+++ DATA SUPPLIED

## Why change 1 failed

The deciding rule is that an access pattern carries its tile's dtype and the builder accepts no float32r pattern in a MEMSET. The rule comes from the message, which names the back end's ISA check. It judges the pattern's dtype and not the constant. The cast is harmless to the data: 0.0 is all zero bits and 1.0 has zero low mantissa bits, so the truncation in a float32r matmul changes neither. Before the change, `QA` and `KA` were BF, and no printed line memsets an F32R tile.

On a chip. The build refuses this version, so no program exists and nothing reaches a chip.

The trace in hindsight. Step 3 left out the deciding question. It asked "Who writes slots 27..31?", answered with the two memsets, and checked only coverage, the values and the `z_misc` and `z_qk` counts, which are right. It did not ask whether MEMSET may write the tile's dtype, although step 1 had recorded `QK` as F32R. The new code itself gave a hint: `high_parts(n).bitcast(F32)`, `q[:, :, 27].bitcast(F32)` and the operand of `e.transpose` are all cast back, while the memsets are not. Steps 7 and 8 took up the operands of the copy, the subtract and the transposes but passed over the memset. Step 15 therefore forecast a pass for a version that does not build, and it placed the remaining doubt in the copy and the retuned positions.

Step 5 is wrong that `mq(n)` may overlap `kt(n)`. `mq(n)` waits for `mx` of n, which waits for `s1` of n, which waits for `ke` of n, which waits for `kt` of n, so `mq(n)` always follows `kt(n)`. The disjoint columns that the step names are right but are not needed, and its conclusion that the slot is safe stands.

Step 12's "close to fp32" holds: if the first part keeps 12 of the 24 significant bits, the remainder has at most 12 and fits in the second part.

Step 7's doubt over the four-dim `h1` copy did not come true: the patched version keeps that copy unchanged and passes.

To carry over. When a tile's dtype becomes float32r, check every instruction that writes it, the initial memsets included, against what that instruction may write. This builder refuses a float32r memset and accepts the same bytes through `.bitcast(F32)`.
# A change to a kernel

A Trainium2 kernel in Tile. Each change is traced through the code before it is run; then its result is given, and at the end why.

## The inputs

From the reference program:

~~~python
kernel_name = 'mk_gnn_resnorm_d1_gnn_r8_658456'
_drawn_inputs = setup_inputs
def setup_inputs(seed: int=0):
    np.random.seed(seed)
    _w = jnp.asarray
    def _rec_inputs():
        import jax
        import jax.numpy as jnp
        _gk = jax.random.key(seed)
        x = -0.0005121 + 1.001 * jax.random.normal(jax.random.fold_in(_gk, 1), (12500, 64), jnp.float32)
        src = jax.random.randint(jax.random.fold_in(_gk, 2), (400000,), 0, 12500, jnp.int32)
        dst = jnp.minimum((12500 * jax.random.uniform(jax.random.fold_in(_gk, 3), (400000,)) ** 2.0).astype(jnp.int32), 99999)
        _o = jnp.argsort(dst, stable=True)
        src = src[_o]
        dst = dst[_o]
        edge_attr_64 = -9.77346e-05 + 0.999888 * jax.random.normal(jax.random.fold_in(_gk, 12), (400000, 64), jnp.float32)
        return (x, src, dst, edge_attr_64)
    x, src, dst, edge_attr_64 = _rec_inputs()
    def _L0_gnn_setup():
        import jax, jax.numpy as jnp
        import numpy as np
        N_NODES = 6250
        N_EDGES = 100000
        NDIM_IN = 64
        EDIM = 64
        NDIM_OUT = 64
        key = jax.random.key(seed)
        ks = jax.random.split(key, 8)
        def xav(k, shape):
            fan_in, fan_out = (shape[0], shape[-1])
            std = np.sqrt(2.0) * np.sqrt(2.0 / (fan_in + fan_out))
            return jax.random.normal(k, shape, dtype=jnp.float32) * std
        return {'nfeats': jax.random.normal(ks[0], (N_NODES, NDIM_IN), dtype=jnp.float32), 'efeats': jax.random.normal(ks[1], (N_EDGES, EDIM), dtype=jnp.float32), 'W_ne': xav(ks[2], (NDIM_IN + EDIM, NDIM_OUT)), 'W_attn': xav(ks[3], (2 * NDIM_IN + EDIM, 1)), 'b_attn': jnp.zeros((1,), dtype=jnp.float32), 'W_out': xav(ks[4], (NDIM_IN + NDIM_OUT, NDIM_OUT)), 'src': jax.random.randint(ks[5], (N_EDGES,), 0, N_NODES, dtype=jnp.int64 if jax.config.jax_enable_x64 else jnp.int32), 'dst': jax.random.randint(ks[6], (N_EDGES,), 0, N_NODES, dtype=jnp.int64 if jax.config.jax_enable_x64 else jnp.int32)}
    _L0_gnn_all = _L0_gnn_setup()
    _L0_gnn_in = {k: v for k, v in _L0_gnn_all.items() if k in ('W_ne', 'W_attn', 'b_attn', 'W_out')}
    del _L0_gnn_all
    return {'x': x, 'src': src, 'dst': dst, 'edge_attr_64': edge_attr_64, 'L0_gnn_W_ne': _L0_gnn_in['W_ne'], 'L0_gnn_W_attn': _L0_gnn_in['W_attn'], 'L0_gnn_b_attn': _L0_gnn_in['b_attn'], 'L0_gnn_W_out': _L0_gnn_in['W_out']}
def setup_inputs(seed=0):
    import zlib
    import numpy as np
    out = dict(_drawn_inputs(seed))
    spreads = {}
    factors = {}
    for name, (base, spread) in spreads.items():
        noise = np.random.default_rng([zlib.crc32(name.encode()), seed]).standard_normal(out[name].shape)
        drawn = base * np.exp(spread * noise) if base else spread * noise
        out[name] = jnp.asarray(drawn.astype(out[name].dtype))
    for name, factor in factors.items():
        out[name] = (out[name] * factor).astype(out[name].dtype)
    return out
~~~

++++++
+++ DATA SUPPLIED

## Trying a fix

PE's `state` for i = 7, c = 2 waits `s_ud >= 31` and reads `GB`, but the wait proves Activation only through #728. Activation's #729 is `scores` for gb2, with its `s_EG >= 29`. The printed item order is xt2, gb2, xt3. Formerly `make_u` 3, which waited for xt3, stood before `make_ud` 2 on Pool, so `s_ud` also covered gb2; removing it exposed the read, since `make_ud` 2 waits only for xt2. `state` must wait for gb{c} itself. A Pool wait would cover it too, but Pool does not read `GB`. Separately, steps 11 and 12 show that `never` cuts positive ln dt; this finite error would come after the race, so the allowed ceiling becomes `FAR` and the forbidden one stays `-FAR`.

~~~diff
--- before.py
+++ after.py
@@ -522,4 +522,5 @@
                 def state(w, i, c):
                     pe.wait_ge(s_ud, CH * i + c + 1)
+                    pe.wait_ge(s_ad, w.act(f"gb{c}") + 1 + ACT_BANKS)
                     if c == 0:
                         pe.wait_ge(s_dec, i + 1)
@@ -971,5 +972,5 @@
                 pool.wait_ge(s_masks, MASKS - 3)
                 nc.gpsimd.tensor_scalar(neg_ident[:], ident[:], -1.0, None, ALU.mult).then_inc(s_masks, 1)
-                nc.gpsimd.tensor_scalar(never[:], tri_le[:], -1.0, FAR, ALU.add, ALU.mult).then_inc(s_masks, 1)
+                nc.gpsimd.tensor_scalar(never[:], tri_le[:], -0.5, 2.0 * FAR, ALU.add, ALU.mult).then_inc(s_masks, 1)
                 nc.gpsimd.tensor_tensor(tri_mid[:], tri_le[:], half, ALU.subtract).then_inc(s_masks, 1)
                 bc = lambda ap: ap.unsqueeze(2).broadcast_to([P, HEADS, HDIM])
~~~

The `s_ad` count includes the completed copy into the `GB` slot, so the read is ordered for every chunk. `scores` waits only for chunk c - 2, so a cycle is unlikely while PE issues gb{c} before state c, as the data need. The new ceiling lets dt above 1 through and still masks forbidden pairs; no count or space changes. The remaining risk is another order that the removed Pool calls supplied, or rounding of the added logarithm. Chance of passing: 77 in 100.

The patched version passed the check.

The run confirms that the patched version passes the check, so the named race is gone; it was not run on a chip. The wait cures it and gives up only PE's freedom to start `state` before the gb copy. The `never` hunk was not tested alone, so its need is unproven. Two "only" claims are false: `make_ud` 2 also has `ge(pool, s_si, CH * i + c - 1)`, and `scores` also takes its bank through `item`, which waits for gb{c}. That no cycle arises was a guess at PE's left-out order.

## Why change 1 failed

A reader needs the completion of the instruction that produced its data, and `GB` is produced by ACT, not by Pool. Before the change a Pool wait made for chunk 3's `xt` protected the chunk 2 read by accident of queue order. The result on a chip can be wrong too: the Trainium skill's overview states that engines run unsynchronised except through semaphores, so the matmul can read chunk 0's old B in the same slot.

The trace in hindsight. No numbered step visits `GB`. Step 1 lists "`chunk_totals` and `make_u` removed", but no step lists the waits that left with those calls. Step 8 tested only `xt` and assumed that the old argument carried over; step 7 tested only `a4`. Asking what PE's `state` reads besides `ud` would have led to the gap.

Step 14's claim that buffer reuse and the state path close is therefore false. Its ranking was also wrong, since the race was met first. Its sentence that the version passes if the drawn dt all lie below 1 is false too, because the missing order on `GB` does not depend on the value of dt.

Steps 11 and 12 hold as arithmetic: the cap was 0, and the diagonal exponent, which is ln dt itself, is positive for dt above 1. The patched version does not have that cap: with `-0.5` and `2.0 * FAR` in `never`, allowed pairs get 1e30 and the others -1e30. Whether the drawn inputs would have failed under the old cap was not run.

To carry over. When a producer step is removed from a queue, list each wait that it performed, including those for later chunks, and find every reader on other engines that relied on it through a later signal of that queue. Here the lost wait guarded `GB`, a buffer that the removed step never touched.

++++++

EXERCISE DESCRIPTION | Where does the string "noise" occur in the material? Copy every line where it does.

OUTPUT FOR THIS TASK |
        noise = np.random.default_rng([zlib.crc32(name.encode()), seed]).standard_normal(out[name].shape)
        drawn = base * np.exp(spread * noise) if base else spread * noise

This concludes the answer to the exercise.